Advantages: Efficient separation of impurities, high product purity, and high degree of process automation.

Shortcoming: High resin cost, requiring regular regeneration or replacement, and high operating costs; Limited processing capacity, suitable for small-scale production.

Application: Fine preparation of high-purity LiBF4 (such as electronic grade chemicals).

Storage conditions

LiBF₄ powder has hygroscopicity and should be stored in a dry, cool, well ventilated place away from sources of fire and heat. Keep the container sealed to prevent moisture. The storage area should be equipped with corresponding fire-fighting equipment and emergency response equipment for leaks.

Application

Lithium ion battery: It is an important electrolyte material for lithium-ion batteries. As an electrolyte additive, it can improve the interface layer structure of the battery, reduce charge transfer impedance, enhance battery performance and cycle life. It can also form a stable solvation structure with Li+, enhance the film-forming ability of the electrolyte on the electrode, and suppress aluminum foil corrosion. Under low temperature conditions, it exhibits better battery performance than LiPF6 and can be used to prepare long-life low-temperature lithium-ion batteries.

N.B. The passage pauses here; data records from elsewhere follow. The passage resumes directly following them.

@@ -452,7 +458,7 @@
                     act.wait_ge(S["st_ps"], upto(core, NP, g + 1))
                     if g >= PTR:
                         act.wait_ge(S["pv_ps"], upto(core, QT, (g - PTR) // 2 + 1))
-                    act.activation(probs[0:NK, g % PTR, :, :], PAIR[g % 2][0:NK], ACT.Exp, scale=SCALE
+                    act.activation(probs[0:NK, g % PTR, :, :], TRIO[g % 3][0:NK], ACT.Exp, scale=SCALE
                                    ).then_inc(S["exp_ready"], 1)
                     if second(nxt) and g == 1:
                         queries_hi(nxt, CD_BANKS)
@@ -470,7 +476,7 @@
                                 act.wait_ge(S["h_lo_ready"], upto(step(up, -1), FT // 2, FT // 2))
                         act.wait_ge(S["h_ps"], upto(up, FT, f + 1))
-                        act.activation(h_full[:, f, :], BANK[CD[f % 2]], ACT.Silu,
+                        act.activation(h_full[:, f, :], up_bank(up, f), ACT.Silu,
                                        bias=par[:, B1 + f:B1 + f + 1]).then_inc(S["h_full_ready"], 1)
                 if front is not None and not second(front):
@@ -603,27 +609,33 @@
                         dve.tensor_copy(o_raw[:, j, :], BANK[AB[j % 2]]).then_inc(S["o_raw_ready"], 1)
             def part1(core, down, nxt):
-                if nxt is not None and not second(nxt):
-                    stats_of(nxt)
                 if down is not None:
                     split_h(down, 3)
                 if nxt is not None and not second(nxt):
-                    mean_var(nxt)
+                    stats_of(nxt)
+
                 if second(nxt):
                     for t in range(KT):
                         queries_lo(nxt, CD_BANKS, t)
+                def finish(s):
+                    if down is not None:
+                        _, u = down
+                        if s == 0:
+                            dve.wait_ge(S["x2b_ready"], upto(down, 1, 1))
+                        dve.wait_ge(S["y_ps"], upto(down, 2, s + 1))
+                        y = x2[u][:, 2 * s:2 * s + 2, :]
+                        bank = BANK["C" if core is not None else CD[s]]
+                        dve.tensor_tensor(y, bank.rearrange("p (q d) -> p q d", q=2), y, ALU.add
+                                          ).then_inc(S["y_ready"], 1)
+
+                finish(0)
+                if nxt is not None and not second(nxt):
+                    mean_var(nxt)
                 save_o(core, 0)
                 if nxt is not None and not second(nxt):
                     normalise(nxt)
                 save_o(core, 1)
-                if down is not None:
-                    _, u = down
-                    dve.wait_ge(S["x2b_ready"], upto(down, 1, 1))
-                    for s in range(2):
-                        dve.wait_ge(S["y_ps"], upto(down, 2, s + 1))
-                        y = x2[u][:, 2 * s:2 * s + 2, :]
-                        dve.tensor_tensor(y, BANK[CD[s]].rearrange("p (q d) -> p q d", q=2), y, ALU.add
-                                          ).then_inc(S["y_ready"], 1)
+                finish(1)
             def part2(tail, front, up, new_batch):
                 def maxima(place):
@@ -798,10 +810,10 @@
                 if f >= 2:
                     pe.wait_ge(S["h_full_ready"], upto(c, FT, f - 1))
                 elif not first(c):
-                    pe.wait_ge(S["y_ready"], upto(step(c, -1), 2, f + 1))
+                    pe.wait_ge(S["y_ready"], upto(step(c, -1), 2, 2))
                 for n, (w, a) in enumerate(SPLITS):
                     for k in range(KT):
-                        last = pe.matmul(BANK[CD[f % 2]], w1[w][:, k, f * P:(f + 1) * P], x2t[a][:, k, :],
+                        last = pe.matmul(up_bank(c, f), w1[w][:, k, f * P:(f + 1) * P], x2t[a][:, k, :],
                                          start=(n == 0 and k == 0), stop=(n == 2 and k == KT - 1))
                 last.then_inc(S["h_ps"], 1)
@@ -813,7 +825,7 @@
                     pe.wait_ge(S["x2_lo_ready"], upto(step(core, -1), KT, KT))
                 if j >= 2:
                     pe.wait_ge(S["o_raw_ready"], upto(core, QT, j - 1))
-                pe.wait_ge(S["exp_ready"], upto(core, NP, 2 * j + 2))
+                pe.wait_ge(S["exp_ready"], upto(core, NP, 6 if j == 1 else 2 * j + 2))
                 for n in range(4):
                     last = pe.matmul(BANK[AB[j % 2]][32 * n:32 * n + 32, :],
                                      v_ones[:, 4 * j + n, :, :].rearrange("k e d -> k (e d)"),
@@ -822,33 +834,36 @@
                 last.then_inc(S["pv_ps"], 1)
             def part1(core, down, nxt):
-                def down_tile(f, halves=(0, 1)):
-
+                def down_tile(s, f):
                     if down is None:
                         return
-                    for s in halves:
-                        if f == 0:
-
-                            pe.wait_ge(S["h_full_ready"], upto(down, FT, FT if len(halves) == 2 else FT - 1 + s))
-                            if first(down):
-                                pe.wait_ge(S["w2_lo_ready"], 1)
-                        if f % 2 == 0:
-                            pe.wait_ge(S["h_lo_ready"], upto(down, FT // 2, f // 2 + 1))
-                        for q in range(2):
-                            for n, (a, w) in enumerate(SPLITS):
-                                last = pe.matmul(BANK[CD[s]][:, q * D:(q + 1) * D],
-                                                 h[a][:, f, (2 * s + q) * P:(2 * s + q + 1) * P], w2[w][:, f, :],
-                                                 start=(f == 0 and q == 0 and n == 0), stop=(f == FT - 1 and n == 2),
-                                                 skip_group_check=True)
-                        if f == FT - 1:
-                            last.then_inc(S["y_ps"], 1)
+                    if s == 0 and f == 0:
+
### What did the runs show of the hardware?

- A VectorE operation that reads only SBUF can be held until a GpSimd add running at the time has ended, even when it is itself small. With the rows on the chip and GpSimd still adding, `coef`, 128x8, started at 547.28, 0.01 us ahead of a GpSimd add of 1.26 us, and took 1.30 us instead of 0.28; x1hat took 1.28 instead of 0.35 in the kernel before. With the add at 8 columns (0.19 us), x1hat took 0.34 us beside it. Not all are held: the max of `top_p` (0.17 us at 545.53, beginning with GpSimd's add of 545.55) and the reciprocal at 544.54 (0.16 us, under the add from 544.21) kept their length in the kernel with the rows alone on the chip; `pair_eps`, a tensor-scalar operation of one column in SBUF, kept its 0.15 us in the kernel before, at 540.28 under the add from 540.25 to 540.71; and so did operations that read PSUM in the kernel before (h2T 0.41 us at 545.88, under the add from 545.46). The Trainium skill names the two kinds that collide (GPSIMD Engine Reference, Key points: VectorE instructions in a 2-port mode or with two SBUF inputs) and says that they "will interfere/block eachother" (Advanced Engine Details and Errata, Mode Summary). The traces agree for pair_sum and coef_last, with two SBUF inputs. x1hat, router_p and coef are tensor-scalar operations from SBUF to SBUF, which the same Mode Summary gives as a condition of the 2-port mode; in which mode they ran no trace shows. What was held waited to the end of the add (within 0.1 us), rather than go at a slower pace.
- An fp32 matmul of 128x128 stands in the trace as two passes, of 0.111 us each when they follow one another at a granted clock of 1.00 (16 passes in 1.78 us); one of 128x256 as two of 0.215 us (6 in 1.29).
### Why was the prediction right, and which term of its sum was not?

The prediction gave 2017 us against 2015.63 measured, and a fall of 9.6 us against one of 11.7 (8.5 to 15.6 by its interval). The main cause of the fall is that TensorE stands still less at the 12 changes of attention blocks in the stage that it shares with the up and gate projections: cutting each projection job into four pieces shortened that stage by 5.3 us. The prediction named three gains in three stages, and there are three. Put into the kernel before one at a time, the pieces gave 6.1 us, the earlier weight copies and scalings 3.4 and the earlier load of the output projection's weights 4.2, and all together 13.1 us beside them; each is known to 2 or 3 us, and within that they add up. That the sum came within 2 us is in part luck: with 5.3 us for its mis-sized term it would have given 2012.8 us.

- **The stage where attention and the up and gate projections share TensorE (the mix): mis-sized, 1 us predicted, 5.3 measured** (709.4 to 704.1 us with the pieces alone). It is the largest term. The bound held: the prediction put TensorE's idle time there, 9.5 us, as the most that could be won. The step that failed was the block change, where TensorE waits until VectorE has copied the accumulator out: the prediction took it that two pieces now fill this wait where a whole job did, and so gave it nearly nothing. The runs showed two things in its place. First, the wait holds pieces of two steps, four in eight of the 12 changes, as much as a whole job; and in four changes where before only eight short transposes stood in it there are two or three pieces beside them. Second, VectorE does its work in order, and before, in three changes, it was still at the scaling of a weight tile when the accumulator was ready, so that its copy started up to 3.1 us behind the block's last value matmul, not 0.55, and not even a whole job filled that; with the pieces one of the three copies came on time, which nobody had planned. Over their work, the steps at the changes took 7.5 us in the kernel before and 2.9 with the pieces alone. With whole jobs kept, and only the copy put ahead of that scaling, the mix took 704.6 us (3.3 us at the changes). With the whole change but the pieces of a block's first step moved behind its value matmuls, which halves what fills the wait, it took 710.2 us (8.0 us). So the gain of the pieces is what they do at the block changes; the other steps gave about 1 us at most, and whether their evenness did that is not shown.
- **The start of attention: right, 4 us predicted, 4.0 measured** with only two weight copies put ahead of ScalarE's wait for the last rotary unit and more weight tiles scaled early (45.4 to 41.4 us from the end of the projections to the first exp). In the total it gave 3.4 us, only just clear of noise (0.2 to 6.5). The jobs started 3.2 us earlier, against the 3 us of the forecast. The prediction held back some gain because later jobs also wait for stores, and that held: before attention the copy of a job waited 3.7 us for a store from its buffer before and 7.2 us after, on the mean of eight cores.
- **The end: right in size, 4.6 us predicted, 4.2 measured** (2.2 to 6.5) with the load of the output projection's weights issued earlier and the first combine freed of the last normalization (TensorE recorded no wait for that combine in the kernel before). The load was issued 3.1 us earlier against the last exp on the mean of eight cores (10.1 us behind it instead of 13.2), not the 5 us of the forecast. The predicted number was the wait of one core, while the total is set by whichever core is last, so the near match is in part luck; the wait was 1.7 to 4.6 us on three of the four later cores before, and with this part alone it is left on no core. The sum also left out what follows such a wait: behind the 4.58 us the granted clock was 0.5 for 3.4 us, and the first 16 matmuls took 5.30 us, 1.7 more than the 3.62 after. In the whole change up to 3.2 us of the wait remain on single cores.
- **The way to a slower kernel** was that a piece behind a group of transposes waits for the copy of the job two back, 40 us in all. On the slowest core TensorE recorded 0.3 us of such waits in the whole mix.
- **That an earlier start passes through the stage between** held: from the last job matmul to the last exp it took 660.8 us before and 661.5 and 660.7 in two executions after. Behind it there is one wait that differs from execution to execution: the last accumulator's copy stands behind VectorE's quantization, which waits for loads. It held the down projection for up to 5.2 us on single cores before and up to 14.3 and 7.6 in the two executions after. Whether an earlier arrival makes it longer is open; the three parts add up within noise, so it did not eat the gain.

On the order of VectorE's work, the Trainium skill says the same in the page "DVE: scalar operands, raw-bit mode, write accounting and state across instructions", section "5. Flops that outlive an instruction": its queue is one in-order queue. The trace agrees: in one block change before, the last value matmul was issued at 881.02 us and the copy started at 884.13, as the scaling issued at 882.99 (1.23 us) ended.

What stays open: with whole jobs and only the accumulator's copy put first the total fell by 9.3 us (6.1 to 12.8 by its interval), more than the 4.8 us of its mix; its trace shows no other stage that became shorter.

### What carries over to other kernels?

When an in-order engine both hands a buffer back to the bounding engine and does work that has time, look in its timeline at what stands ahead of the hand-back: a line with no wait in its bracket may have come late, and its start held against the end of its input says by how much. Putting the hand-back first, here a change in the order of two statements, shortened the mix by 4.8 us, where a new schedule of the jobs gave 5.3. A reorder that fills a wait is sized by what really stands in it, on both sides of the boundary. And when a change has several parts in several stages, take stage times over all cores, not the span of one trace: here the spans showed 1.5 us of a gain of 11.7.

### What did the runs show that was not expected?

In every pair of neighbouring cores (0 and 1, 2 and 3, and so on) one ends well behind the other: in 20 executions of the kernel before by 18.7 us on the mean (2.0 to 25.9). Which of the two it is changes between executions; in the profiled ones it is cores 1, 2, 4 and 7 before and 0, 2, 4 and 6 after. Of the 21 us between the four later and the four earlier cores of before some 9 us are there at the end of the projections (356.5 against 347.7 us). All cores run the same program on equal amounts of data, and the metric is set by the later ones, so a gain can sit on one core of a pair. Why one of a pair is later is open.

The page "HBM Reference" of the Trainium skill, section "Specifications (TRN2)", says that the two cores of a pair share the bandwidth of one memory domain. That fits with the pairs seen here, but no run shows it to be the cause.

Organic synthesis: As a catalyst widely used in organic synthesis reactions such as esterification and alkylation, it has strong acidity and is not easily decomposed, which can effectively promote the reaction

Market

From the production end, the total global production of lithium tetrafluoroborate powder in 2024 is about 32000 tons, a year-on-year increase of 16.8%. The global market size of lithium tetrafluoroborate powder is expected to grow to 1.86 billion US dollars by 2025, a year-on-year increase of 17.7%. China occupies an important position in this market, and it is expected that China's market share will increase to 65% by 2025, with production reaching 24000 tons. In the future, with the gradual maturity of solid-state battery technology, the application scope of LiBF₄ powder is expected to further expand.